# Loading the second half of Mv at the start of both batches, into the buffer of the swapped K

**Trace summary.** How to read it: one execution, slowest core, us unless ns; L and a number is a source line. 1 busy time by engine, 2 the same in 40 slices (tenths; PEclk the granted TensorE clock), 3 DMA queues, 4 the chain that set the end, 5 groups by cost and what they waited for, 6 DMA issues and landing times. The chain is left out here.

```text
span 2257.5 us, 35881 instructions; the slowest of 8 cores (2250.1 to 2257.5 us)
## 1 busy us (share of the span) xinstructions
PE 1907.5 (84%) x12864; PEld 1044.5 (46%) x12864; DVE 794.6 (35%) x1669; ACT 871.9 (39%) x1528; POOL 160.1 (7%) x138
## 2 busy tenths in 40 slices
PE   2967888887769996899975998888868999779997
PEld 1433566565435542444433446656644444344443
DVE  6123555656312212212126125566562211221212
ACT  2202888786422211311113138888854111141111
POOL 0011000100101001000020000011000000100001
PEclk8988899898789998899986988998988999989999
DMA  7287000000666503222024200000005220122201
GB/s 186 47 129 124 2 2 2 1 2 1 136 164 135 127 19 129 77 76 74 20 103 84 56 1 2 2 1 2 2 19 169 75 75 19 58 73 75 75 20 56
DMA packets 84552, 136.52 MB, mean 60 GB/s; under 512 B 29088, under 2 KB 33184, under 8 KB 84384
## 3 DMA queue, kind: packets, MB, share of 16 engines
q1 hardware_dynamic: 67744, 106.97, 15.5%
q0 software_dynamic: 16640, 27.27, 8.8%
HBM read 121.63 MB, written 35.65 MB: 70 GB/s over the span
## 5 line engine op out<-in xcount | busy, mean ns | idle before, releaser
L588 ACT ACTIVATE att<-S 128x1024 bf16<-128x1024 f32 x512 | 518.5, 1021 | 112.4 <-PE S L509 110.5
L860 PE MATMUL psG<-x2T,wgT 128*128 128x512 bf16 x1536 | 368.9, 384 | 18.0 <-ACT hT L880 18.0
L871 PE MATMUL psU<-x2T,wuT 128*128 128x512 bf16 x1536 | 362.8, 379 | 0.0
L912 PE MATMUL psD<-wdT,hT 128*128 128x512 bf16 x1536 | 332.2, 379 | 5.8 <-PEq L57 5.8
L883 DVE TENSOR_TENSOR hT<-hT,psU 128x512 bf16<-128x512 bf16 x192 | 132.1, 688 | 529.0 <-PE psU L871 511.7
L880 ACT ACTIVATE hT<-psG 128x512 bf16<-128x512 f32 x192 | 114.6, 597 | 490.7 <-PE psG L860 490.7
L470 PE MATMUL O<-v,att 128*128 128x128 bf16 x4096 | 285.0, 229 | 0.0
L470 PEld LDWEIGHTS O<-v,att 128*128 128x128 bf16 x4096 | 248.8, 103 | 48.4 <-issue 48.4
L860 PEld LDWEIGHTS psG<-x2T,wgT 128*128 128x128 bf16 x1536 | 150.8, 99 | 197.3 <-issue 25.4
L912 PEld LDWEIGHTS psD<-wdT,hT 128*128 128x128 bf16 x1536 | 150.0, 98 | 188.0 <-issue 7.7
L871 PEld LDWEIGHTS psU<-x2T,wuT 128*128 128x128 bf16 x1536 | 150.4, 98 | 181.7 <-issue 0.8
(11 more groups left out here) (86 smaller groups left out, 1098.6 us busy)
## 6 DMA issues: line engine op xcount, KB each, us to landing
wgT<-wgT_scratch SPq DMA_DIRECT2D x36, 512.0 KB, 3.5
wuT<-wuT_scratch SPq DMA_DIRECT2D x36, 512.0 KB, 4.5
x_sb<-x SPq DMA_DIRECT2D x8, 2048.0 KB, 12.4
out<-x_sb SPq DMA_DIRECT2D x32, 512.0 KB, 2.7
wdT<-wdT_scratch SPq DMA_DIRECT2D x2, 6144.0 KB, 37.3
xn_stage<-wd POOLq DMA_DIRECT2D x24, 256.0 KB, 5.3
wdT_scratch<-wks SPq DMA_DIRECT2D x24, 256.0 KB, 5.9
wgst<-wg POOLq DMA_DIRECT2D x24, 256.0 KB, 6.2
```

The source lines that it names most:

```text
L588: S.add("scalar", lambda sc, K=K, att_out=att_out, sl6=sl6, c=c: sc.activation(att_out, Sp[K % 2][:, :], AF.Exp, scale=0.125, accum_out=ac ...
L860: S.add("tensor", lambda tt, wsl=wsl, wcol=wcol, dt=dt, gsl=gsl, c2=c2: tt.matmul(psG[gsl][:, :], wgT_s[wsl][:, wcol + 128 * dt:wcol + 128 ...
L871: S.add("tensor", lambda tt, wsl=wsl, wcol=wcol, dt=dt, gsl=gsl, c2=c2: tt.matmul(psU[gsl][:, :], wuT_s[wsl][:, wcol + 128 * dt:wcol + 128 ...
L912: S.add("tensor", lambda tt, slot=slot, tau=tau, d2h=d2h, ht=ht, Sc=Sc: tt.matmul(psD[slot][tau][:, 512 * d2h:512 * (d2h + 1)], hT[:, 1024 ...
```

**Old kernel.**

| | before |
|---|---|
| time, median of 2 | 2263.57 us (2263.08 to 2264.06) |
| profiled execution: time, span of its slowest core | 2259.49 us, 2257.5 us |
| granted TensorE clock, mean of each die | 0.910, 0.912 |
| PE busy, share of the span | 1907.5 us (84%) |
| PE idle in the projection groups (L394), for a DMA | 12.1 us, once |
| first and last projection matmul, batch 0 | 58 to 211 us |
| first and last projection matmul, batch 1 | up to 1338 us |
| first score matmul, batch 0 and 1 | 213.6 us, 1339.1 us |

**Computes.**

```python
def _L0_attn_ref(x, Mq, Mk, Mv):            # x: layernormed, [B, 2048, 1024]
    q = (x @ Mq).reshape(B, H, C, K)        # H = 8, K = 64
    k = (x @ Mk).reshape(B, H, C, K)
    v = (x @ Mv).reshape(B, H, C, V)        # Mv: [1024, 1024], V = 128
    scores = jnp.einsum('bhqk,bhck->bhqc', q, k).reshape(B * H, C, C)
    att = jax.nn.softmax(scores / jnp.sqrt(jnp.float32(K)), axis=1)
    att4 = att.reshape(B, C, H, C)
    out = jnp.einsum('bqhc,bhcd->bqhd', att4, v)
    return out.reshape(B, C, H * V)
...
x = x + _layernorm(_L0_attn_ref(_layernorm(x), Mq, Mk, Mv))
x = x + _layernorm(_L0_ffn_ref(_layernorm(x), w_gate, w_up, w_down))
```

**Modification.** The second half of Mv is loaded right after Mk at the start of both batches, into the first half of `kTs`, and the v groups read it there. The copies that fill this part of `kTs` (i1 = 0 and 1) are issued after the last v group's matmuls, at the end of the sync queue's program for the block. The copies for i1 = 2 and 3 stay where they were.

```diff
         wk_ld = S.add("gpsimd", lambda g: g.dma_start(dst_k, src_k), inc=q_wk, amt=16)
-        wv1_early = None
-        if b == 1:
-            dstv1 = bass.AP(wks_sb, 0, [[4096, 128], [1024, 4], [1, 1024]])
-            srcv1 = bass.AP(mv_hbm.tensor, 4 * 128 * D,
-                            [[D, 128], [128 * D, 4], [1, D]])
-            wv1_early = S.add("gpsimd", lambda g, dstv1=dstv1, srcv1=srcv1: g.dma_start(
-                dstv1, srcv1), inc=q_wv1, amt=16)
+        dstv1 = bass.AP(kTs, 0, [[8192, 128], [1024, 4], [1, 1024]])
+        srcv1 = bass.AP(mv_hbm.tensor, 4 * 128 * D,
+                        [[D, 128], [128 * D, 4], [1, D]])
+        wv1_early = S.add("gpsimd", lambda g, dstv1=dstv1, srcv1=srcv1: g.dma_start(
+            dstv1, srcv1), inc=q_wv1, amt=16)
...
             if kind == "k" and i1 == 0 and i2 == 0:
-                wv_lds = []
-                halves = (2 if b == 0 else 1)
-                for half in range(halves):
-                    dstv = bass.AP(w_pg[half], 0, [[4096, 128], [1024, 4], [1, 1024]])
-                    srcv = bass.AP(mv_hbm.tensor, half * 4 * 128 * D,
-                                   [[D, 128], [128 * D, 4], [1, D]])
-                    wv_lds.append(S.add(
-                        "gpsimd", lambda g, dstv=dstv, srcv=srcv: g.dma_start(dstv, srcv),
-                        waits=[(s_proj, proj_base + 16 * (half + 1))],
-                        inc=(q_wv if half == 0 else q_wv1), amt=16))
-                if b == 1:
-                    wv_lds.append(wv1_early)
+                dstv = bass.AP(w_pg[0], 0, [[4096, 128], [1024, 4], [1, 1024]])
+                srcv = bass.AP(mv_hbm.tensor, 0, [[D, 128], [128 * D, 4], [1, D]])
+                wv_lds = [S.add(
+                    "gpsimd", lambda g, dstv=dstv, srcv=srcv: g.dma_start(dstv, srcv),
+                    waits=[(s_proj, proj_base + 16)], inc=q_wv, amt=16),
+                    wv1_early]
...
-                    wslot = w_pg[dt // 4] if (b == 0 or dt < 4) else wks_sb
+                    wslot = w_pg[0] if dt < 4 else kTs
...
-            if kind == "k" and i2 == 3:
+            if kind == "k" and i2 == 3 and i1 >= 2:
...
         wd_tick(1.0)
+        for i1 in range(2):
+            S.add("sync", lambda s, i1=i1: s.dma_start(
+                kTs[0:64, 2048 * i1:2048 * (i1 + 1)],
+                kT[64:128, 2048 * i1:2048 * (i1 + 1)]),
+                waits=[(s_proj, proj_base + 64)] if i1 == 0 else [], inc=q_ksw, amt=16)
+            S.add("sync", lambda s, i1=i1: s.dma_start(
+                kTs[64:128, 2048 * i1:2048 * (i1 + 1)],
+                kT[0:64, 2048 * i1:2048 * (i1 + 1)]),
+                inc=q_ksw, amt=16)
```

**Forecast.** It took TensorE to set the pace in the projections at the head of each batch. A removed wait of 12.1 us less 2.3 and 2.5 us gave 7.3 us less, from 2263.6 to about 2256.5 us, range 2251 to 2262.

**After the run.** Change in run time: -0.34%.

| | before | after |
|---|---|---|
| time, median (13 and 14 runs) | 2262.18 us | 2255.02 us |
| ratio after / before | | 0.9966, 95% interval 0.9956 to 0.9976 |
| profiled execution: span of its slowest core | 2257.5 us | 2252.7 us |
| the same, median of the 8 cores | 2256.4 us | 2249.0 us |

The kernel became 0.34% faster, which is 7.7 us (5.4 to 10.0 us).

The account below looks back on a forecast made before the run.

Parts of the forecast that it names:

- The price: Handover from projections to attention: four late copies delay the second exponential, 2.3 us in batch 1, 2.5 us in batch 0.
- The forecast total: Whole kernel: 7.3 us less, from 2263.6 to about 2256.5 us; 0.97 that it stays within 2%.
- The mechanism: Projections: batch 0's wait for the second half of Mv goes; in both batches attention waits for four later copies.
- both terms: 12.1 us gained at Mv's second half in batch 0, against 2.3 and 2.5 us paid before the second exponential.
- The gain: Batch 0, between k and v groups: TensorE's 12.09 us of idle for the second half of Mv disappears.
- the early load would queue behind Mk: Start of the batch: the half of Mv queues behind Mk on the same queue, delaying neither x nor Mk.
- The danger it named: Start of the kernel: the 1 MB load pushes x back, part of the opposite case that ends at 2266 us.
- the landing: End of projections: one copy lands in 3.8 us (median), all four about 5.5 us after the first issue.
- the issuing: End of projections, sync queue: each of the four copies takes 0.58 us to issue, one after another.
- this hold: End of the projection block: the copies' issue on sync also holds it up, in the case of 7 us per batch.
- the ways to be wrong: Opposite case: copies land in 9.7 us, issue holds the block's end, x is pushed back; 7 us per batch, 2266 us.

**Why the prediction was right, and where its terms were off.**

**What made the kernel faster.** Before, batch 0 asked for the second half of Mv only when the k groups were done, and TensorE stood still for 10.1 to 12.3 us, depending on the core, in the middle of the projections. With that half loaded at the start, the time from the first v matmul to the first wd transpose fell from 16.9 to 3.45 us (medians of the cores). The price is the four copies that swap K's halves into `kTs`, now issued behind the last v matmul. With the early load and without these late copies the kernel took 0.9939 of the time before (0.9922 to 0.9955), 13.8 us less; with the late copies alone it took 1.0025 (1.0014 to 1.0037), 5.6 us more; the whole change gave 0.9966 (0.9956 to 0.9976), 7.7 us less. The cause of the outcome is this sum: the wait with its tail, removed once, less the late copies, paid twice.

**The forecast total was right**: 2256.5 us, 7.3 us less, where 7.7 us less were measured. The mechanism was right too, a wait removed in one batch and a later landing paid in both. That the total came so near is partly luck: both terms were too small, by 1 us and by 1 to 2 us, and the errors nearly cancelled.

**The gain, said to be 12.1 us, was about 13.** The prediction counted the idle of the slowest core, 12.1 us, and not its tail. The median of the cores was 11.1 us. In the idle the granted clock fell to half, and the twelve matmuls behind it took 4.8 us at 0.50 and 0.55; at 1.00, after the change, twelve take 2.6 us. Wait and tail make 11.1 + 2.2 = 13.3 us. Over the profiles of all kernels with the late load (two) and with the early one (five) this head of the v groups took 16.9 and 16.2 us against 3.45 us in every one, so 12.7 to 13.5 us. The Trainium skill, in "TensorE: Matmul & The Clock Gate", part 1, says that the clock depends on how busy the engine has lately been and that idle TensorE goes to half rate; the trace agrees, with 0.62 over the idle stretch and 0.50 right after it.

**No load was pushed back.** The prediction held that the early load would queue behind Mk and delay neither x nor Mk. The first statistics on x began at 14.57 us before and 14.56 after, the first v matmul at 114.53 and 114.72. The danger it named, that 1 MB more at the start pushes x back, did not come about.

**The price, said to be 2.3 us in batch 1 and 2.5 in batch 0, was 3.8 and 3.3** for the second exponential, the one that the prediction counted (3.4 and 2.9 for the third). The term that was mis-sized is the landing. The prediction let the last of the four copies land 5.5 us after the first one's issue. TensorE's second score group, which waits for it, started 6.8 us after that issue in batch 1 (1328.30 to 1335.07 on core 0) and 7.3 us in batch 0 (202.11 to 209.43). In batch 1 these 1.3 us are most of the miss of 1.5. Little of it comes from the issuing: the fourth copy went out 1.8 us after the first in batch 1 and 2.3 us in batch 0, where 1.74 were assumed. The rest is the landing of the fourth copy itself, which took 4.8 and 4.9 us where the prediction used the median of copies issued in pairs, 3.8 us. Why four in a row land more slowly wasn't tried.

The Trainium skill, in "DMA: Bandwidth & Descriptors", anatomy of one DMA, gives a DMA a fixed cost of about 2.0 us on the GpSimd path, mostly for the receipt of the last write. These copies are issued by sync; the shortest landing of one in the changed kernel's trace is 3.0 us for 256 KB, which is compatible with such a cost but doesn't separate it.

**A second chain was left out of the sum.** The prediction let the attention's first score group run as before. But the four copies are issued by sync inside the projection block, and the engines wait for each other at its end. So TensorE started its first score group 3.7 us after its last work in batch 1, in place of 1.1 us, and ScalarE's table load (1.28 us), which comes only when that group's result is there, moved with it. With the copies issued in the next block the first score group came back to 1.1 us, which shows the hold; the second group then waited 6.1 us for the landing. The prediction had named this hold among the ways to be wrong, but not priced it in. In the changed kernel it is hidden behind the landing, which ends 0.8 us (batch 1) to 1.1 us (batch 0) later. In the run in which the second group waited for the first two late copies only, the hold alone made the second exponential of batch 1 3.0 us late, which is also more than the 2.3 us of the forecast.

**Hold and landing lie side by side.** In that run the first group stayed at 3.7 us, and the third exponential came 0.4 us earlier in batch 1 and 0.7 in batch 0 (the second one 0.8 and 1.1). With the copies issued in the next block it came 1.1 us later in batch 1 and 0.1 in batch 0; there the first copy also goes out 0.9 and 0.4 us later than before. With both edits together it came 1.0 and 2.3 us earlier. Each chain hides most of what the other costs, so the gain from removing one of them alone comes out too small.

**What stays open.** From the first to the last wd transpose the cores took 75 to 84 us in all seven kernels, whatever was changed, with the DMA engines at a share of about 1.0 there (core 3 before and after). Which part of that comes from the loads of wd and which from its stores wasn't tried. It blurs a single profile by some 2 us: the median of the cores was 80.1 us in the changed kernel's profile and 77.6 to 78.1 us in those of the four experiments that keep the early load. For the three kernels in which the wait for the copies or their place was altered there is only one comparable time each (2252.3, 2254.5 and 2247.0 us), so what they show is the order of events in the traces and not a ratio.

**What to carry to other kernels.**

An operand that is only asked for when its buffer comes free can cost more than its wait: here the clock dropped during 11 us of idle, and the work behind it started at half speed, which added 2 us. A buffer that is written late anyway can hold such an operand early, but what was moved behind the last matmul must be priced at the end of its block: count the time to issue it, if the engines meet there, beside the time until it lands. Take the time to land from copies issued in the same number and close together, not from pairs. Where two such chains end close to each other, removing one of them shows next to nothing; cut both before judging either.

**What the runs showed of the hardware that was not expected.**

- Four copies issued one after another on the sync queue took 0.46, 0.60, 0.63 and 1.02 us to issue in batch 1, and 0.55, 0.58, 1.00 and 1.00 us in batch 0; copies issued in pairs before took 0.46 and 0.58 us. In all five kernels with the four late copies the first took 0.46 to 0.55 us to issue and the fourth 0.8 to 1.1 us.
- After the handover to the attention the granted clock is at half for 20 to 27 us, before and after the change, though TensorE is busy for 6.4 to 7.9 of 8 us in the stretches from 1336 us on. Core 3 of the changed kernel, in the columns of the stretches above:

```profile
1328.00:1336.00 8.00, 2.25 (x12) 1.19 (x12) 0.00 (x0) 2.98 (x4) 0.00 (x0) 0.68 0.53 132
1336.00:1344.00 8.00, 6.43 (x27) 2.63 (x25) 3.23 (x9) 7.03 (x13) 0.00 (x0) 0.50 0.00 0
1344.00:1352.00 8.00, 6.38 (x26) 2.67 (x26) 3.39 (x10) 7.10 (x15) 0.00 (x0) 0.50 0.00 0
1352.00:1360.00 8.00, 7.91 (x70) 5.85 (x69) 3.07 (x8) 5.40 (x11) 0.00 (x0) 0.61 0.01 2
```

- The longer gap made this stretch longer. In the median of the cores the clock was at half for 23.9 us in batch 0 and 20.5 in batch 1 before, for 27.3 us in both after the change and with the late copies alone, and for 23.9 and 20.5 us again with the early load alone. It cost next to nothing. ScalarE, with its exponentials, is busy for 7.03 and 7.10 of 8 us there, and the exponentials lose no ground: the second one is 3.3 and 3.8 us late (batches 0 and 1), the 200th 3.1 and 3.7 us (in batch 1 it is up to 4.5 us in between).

• _Task to carry out_
Give the number of lines in the records above in which the word "share" appears. Include no other text.

• _Answer to this problem_
4